Day Thirty-Eight – Sunday, July 30
Today had its ups and downs for sure. My mixed emotions about leaving so soon definitely hit today, and at times I was not having the best of days. But looking back on it, it was over ally positive with a couple bumps.
I was a little annoyed because my family wanted to go mountain biking today so we had to wake up early. I am definitely starting to feel sleep deprived, as I only get between 6-8 hours each night and do so much each day that I’m so exhausted. After leaving our apartment, we picked up Katie’s mom and sister (but not Katie) and we’re off on our hour long drive to Zhongshan, a neighboring city. Parts of the drive over were on gravel and dirt roads and I definitely felt like I was in the middle of nowhere. When we finally arrived, we rented mountain bikes and were off on a very beautiful and scenic greenway path.

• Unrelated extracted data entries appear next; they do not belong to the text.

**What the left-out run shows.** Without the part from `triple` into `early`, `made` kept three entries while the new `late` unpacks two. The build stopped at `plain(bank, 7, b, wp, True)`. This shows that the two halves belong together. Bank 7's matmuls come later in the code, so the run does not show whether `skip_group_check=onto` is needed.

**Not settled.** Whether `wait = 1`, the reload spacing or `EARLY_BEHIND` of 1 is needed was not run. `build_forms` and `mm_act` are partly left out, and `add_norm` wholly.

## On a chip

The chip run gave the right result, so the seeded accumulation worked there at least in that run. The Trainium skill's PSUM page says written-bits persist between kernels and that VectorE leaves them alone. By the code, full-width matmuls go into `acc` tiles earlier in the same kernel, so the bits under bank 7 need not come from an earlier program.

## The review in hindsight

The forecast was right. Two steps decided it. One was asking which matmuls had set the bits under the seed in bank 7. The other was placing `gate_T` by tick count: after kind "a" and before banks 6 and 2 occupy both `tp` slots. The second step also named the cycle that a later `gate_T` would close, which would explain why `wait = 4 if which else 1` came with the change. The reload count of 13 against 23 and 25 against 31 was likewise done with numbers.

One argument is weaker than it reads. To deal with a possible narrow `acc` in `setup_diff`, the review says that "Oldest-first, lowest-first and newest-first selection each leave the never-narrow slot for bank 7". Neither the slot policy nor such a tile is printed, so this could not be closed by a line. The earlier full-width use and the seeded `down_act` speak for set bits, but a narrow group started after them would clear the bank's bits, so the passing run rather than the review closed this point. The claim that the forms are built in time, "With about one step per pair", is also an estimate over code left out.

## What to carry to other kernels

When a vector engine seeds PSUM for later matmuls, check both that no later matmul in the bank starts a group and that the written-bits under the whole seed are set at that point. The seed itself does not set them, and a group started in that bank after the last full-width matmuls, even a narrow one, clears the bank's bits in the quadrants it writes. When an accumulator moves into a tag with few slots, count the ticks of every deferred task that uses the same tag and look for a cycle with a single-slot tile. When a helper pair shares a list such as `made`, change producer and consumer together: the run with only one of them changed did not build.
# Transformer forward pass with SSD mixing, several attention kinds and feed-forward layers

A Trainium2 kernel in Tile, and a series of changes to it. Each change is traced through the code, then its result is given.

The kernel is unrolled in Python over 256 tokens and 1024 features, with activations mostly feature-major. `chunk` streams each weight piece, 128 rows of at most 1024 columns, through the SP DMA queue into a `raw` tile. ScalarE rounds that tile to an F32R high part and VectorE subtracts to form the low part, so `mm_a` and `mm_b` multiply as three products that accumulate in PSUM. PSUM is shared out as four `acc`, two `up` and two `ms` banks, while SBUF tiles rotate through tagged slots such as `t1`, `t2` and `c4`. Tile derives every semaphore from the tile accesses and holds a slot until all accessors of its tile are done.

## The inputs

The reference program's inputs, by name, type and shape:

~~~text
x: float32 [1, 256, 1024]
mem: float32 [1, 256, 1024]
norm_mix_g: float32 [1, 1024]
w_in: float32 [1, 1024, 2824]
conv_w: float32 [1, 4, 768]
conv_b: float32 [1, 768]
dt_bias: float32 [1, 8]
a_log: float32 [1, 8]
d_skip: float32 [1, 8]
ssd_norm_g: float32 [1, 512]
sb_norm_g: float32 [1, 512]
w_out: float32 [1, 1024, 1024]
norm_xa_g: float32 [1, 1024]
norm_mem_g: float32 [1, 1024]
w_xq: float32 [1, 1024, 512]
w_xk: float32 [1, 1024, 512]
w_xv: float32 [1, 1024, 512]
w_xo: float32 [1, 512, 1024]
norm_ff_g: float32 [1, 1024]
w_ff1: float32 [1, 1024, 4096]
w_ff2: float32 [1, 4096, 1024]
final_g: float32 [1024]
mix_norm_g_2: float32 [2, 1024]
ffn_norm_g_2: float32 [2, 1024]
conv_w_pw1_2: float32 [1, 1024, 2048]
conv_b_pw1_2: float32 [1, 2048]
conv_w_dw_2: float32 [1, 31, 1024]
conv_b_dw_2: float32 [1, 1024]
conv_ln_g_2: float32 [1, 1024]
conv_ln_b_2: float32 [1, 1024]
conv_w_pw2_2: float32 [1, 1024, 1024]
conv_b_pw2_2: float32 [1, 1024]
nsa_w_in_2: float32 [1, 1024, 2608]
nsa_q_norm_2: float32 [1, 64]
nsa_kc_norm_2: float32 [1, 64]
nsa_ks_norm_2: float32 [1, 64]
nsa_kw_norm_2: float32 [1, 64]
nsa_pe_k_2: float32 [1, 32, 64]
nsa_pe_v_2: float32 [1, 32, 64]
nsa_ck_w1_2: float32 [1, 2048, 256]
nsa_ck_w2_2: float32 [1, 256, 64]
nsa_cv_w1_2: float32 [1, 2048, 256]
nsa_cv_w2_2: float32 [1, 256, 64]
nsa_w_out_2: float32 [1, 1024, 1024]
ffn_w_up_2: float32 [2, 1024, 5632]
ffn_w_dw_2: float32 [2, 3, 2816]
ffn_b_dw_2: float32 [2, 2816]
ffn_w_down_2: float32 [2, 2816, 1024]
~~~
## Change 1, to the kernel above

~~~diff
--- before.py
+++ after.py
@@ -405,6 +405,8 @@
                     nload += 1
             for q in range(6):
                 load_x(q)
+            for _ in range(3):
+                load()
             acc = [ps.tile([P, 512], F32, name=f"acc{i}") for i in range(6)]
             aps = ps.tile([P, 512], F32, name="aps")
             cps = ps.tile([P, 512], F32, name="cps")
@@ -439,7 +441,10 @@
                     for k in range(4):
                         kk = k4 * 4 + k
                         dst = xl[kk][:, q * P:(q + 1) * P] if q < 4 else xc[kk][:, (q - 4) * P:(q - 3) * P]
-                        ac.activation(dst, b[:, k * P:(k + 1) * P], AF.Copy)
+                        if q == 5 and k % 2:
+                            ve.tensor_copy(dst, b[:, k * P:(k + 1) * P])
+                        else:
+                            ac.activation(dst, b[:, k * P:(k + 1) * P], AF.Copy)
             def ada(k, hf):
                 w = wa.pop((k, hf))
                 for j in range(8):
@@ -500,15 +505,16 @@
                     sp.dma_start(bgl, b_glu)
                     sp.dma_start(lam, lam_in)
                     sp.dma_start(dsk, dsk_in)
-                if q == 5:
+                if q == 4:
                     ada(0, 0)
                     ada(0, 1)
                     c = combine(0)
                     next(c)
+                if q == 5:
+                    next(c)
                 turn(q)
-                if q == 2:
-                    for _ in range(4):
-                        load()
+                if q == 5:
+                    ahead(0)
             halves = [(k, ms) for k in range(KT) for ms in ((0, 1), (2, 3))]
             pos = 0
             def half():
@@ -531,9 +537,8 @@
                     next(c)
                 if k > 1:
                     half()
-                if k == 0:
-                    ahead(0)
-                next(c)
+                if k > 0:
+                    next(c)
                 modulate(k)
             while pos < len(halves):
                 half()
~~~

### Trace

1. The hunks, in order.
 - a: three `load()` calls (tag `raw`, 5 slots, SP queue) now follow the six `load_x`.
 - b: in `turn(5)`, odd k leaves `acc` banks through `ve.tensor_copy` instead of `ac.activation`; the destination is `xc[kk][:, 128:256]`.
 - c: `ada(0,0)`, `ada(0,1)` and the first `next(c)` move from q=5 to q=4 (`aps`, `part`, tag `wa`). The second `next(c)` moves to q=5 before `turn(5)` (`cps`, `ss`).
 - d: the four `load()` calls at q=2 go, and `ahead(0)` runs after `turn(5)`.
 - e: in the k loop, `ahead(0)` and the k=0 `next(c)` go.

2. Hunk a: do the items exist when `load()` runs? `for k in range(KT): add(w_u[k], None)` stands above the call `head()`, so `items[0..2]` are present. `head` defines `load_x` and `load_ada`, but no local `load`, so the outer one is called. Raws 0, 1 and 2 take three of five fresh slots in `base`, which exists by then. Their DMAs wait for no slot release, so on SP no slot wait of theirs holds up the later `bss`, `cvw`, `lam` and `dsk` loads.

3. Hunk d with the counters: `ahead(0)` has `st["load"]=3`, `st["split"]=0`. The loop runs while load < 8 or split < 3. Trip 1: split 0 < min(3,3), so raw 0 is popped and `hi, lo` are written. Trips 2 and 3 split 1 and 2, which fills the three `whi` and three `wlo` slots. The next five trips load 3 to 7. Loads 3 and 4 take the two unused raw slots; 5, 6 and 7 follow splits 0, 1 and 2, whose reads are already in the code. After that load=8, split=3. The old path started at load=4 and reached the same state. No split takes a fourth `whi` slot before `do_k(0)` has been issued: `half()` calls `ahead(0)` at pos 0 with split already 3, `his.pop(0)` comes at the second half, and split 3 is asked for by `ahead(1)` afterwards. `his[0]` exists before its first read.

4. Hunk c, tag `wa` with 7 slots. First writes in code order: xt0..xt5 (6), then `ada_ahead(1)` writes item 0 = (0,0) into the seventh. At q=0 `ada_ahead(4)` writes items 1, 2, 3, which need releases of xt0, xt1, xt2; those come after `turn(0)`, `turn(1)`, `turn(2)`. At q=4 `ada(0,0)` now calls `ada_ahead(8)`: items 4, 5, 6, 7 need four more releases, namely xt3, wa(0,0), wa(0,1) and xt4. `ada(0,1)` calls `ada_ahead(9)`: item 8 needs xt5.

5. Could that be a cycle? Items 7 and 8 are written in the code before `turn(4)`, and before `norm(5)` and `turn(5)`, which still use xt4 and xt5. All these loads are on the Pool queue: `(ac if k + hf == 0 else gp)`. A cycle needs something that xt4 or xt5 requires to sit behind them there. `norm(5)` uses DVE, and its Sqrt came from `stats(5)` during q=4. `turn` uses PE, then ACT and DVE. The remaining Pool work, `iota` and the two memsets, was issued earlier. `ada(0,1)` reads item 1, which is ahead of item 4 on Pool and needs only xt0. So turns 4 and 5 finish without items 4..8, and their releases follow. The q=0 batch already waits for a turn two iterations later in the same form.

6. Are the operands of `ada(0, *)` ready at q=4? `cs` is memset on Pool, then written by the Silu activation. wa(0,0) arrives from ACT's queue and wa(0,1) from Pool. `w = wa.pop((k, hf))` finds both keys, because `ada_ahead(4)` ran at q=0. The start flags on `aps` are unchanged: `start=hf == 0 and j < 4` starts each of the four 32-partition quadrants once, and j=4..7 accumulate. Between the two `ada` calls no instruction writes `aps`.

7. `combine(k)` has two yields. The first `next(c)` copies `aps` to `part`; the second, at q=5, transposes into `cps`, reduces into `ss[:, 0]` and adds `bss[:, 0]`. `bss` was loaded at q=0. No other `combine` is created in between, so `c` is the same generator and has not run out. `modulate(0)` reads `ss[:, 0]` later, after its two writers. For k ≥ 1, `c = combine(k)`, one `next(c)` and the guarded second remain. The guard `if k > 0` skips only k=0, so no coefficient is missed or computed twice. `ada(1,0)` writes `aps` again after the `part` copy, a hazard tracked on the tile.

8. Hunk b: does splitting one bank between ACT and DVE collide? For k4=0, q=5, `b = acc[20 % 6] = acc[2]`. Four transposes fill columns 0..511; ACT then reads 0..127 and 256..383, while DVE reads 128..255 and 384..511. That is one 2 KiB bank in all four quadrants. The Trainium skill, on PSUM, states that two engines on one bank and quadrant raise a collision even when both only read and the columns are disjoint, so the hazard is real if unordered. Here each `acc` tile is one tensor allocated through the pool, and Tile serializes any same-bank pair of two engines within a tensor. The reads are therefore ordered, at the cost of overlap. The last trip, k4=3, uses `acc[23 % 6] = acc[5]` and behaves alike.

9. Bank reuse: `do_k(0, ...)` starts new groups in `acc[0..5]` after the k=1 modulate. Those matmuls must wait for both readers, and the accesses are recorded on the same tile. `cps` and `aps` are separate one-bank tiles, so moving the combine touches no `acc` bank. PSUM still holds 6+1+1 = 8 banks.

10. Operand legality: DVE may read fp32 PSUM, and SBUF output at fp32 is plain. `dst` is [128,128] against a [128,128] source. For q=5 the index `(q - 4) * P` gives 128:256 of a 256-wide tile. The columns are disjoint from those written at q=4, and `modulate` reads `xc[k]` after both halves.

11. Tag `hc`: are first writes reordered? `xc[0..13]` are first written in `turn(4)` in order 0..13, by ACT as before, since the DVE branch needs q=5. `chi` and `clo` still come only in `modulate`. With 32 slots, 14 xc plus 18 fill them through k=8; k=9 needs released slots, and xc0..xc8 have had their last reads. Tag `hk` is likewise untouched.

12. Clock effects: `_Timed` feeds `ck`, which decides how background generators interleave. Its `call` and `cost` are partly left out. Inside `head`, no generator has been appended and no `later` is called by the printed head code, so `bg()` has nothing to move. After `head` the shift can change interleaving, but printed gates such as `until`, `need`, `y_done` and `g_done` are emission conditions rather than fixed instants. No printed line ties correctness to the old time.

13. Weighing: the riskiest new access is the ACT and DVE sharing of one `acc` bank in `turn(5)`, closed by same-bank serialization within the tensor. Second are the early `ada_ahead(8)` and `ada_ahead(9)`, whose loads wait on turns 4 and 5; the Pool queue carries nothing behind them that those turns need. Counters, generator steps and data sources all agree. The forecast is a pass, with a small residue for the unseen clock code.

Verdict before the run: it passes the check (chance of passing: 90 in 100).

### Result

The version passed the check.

The only major problem with biking today was the heat. We got on the path around 10am, and the temperature was already about 94° and felt like 110° with the humidity. To add to this, we were going up and down hills, which was tiring and felt like I was biking through a heated blanket. I don’t know if it is good or bad, but we stopped about every five minutes for pictures and a break. A few of them were nice because we got to take some amazing pictures of the mountains and reservoir we were biking around, but at other times I just wanted to keep going so we could leave sooner. My family is good at biking, but Katie’s family was so slow so we always had to wait for them to catch up.
It was a little scary going down some of the hills, especially because they were steep and curvy. I felt really bad because Katie’s sister ran into someone, fell off her bike, and scratched up her leg. A little further down the road, we saw a guy with a severely injured head who was bleeding… not a good idea for the city not to provide helmets.
By the end of the ride, it felt like 120° outside and I was not feeling it any more. My mom wants to take pictures every two minutes, which is sweet but annoying, and by the end I just sped way ahead of them all and waited at the bike return place for them.
After the ride, my family went back to the Korean barbecue meat place we went on the first weekend. I really loved the place and thankfully it had air conditioning, so my mood bounced back super quickly. Back at home, we had a xiuxi for a while and my mom went out to run errands.
Since I don’t like just sitting at home, especially when I know I don’t have much time left for exploring, I texted Lily and she happened to be at Maan with Anthony right then. I rushed over there and chatted with them for a good hour and a half. We then walked to the wonton soup place under my house for them to eat dinner. I had to go home for dinner, which was a nice light soup with sweet, round dumplings in it.
I didn’t know this (because my family is terrible at communicating plans in both Chinese and English) but apparently my family wanted to take me to Maan after dinner. So my mom knocked on my door and said we were going, so I ready by my sister was being super moody. It took her about 30 minutes before she finally got up to go (SHE was the reason we were going because she was still hungry, might I add) and when we left the apartment t was clear that she was crying early. I didn’t want to go to maan because I had already been today (even though I didn’t order anything) and was not hungry and just tired. So when she was being all moody and honestly just a pain to deal with, I got really fed up and just mad at them for making me go. I definitely lost my temper (I regret it but I did) and just yelled “我不饿！我不想吃东西!” in maan (“I’m not hungry, I don’t want anything”). In all, tonight was not a great night for any of us.
I don’t know why I lost my temper today… I think I am just feeling a lot of mixed emotions about leaving. I definitely miss America and some parts of “normal” life back home, but at the same time cannot bear to think of leaving this place. Honestly, I can’t even remember what my life back home is like. All these mixed emotions pent up inside me we’re bound to come out sometime, and while I feel bad that it was at my family I knew it would happen sooner or later.